- **Prompt**: After locating the line with "11. Middle trip" in the data that follows, return it and every later line exactly, up to and including the line with "13. Stage edges.".

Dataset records
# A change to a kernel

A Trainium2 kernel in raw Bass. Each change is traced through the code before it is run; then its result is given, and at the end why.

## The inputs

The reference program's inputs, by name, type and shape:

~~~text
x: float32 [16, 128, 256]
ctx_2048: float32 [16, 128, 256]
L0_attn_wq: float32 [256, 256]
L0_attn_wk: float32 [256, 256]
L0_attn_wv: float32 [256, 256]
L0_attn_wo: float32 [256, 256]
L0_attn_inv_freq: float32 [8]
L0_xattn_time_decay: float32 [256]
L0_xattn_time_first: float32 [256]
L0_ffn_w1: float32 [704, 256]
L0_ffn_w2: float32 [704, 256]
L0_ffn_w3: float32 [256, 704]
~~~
...
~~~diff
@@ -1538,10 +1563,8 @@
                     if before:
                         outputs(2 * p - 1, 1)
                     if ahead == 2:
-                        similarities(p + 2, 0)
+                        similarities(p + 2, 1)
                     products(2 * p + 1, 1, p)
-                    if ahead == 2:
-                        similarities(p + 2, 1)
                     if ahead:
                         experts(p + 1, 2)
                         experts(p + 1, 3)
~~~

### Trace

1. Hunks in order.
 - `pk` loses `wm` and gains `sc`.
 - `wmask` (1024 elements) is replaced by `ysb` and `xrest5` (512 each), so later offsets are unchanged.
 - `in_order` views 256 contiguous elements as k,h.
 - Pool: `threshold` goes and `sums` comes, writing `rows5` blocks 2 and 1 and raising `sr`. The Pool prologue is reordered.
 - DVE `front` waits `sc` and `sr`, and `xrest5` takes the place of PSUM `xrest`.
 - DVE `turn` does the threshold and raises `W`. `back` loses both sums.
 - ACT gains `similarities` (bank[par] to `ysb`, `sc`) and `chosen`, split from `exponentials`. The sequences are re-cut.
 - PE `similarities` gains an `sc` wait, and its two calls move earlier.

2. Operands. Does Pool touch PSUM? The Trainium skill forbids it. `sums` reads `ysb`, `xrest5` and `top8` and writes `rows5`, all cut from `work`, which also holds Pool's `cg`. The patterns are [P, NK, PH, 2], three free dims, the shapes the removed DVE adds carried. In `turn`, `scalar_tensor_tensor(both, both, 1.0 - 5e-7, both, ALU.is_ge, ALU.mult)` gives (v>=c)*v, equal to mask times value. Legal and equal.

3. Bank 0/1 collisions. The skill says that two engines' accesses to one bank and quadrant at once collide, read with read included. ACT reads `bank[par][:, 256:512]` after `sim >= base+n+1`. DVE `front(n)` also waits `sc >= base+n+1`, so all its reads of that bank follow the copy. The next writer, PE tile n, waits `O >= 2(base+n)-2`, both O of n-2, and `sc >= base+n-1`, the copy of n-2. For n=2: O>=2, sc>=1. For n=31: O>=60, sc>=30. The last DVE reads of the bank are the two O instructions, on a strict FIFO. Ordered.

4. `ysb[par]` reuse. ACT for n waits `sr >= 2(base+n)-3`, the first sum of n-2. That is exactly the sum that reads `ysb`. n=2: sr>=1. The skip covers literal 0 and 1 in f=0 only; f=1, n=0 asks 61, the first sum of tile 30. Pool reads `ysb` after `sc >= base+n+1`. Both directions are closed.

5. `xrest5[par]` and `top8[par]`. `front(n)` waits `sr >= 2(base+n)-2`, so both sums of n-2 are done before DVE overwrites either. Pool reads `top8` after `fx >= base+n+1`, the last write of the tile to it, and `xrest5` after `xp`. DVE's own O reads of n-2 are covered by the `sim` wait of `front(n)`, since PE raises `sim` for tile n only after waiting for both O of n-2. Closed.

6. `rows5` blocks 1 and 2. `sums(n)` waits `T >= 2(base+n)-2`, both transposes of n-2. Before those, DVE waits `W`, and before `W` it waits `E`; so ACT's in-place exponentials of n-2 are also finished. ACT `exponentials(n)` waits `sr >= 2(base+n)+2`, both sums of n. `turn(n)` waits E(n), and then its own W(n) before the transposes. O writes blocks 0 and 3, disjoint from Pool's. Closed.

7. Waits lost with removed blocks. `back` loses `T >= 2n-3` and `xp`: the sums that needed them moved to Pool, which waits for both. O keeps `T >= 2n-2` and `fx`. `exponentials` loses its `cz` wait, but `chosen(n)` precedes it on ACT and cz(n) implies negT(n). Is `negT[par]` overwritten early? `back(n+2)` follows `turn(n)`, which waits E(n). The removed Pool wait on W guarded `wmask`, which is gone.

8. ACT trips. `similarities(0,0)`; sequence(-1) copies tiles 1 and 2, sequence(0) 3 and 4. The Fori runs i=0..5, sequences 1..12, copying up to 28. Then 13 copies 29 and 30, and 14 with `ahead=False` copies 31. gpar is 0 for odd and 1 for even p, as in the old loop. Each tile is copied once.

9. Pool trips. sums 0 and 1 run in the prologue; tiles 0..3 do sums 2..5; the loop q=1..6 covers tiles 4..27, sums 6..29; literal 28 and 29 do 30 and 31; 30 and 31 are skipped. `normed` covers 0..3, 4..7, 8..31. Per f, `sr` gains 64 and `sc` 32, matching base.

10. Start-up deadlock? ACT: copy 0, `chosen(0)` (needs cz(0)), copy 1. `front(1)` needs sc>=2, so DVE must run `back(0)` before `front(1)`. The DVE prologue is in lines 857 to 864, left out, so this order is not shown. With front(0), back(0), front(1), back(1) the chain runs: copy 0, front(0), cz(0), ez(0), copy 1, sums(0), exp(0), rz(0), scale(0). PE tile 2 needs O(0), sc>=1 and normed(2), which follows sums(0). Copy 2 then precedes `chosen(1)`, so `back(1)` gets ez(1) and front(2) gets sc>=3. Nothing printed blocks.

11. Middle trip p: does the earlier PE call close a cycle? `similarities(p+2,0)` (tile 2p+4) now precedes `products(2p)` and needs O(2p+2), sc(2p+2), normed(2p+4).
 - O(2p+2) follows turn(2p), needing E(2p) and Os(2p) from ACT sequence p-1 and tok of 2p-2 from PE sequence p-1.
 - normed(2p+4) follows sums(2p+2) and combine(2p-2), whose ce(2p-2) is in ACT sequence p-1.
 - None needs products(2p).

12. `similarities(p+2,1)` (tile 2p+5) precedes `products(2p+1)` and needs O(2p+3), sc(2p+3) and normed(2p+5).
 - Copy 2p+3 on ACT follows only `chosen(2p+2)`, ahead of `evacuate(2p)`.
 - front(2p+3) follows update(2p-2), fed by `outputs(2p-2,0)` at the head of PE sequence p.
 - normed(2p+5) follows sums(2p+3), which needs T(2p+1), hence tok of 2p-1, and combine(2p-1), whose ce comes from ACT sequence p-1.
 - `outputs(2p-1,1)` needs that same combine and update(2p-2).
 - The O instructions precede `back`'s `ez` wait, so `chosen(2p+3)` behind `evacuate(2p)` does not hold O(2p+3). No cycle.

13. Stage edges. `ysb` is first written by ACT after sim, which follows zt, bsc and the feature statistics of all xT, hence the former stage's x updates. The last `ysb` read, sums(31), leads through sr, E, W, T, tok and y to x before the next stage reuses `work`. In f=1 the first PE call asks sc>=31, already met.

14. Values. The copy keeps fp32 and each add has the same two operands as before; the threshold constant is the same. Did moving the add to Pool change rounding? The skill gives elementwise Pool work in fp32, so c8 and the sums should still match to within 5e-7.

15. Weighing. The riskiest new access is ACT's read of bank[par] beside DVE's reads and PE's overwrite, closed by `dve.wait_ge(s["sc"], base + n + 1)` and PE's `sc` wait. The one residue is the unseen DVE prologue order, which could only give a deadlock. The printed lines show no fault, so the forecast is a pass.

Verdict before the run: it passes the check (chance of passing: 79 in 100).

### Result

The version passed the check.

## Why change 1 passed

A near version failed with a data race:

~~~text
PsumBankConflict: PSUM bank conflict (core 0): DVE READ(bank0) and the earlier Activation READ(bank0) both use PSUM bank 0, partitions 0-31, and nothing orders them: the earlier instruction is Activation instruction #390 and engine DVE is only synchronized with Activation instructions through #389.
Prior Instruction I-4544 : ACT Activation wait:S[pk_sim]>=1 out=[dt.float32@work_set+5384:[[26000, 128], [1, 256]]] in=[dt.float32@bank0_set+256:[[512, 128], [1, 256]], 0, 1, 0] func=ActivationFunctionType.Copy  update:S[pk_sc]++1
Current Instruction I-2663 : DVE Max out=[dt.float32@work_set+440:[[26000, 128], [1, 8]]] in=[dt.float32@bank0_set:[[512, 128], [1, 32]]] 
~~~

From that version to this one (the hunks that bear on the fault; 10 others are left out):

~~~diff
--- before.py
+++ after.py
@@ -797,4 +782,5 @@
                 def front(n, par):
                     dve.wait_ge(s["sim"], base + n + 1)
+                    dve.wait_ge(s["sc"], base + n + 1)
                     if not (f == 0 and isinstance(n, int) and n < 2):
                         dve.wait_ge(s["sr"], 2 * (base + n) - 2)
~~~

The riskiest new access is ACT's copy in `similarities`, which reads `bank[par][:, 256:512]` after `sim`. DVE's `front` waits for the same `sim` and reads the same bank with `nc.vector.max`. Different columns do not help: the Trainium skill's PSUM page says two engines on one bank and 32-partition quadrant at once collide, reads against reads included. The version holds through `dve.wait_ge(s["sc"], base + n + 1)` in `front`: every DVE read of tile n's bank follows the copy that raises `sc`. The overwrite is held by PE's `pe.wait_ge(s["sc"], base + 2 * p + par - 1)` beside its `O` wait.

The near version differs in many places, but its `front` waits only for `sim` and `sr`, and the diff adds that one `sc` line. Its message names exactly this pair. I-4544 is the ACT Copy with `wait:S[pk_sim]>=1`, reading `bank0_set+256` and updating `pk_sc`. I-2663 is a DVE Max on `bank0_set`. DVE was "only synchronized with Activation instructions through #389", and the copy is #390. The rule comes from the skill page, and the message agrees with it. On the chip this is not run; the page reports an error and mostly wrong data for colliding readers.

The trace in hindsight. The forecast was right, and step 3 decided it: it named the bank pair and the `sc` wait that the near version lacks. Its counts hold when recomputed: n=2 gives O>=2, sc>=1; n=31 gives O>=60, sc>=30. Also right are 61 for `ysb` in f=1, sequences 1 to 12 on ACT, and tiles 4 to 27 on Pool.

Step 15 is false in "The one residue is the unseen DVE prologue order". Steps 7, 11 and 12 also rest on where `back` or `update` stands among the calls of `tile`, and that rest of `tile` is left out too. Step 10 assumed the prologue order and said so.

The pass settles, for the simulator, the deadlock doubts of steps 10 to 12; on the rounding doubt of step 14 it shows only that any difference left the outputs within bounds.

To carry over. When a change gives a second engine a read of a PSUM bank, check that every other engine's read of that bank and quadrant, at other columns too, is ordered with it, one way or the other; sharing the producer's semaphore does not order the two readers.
...
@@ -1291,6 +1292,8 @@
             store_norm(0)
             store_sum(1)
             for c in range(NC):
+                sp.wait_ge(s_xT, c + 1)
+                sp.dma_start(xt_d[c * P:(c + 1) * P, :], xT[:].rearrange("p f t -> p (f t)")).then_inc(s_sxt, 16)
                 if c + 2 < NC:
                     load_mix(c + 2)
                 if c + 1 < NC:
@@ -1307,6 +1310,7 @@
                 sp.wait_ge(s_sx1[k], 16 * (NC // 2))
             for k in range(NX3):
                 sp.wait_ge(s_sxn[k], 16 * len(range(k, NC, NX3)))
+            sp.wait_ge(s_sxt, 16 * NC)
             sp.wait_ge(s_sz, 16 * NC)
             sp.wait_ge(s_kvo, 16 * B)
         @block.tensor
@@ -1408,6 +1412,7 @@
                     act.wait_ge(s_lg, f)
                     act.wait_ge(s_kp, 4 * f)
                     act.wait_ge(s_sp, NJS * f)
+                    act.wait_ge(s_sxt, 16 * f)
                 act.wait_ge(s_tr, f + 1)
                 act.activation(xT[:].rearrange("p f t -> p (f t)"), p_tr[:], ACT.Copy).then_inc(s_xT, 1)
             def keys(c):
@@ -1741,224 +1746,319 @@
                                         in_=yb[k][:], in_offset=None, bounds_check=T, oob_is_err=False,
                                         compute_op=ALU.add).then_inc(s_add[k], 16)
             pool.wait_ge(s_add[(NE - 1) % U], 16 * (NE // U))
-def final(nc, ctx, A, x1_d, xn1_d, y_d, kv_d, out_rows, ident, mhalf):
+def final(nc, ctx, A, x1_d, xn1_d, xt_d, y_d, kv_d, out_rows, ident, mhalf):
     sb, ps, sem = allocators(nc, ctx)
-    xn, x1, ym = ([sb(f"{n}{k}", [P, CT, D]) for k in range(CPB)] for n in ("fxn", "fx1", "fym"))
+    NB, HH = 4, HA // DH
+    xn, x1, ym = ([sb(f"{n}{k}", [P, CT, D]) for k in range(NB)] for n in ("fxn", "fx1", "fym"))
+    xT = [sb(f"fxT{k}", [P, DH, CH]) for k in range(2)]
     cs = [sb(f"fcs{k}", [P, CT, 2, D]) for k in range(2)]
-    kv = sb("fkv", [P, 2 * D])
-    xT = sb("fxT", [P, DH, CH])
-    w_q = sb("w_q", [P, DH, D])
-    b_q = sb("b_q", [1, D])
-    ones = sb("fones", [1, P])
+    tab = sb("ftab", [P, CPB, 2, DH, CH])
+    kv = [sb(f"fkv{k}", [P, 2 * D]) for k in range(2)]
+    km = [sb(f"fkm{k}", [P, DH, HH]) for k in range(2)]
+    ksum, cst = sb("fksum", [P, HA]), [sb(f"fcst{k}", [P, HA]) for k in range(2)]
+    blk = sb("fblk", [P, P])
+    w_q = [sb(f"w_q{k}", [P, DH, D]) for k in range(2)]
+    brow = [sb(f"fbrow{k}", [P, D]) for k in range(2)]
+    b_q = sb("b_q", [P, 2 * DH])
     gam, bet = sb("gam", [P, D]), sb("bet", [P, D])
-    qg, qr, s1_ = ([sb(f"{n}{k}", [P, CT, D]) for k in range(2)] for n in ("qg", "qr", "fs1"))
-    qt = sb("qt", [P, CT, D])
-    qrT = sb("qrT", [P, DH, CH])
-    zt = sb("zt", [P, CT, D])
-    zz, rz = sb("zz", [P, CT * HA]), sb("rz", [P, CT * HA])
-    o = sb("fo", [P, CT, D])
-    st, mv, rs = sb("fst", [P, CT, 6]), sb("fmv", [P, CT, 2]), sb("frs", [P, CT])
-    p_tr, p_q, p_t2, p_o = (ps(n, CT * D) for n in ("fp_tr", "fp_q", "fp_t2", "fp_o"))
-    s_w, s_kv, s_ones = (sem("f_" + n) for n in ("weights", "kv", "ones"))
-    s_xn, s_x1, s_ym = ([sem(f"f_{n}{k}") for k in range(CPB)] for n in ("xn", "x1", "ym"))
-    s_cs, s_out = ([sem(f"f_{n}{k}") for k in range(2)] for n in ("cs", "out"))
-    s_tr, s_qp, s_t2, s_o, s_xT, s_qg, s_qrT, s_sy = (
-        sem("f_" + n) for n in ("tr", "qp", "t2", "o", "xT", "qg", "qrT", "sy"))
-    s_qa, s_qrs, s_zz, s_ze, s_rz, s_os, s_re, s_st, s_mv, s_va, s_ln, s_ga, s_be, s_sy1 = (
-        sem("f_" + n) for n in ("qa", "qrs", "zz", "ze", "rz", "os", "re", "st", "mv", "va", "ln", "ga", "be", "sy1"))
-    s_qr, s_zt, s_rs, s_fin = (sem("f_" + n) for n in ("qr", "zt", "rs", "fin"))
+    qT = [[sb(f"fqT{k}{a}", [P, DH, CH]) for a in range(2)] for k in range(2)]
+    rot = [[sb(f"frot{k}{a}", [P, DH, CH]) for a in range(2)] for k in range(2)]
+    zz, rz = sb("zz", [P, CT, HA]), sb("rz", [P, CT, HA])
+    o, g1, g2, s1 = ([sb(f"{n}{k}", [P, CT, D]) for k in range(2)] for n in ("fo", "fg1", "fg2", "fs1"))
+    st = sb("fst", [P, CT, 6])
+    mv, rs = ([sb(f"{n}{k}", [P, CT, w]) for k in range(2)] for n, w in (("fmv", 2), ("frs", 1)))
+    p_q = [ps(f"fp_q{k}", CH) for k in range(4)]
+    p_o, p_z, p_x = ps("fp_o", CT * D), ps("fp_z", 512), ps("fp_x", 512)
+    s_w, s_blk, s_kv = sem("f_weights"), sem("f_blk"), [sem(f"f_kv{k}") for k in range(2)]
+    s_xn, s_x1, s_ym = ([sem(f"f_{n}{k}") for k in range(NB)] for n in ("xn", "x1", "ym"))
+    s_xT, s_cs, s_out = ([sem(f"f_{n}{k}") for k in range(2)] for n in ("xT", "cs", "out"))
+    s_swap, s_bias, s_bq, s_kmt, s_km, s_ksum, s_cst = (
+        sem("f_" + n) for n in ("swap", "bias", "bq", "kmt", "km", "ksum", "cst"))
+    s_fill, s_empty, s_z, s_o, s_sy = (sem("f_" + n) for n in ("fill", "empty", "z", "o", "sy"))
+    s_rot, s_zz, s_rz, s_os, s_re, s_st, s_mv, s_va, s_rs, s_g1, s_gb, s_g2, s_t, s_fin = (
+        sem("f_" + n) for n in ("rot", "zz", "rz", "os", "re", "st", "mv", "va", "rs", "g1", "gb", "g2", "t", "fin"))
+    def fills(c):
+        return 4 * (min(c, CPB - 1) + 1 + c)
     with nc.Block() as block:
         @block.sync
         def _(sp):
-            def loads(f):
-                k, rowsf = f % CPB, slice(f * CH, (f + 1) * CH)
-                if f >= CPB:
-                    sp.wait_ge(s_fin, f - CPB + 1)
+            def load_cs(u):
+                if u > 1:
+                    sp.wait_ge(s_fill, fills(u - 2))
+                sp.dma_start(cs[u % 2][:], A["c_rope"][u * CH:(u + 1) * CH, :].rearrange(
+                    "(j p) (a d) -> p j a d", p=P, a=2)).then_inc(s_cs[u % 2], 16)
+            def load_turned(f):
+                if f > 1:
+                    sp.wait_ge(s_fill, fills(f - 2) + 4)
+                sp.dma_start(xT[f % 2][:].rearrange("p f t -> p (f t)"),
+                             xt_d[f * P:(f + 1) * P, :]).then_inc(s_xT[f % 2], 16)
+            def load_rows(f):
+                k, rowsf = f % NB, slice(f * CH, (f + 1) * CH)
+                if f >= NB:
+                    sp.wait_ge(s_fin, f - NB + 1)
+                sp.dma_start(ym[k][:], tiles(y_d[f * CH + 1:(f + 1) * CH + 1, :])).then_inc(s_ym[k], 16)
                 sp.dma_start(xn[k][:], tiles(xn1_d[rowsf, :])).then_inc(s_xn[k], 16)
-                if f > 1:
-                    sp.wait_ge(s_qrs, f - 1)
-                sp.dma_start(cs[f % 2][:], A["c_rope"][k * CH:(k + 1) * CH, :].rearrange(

- **Result of this task**:
11. Middle trip p: does the earlier PE call close a cycle? `similarities(p+2,0)` (tile 2p+4) now precedes `products(2p)` and needs O(2p+2), sc(2p+2), normed(2p+4).
 - O(2p+2) follows turn(2p), needing E(2p) and Os(2p) from ACT sequence p-1 and tok of 2p-2 from PE sequence p-1.
 - normed(2p+4) follows sums(2p+2) and combine(2p-2), whose ce(2p-2) is in ACT sequence p-1.
 - None needs products(2p).

12. `similarities(p+2,1)` (tile 2p+5) precedes `products(2p+1)` and needs O(2p+3), sc(2p+3) and normed(2p+5).
 - Copy 2p+3 on ACT follows only `chosen(2p+2)`, ahead of `evacuate(2p)`.
 - front(2p+3) follows update(2p-2), fed by `outputs(2p-2,0)` at the head of PE sequence p.
 - normed(2p+5) follows sums(2p+3), which needs T(2p+1), hence tok of 2p-1, and combine(2p-1), whose ce comes from ACT sequence p-1.
 - `outputs(2p-1,1)` needs that same combine and update(2p-2).
 - The O instructions precede `back`'s `ez` wait, so `chosen(2p+3)` behind `evacuate(2p)` does not hold O(2p+3). No cycle.

13. Stage edges. `ysb` is first written by ACT after sim, which follows zt, bsc and the feature statistics of all xT, hence the former stage's x updates. The last `ysb` read, sums(31), leads through sr, E, W, T, tok and y to x before the next stage reuses `work`. In f=1 the first PE call asks sc>=31, already met.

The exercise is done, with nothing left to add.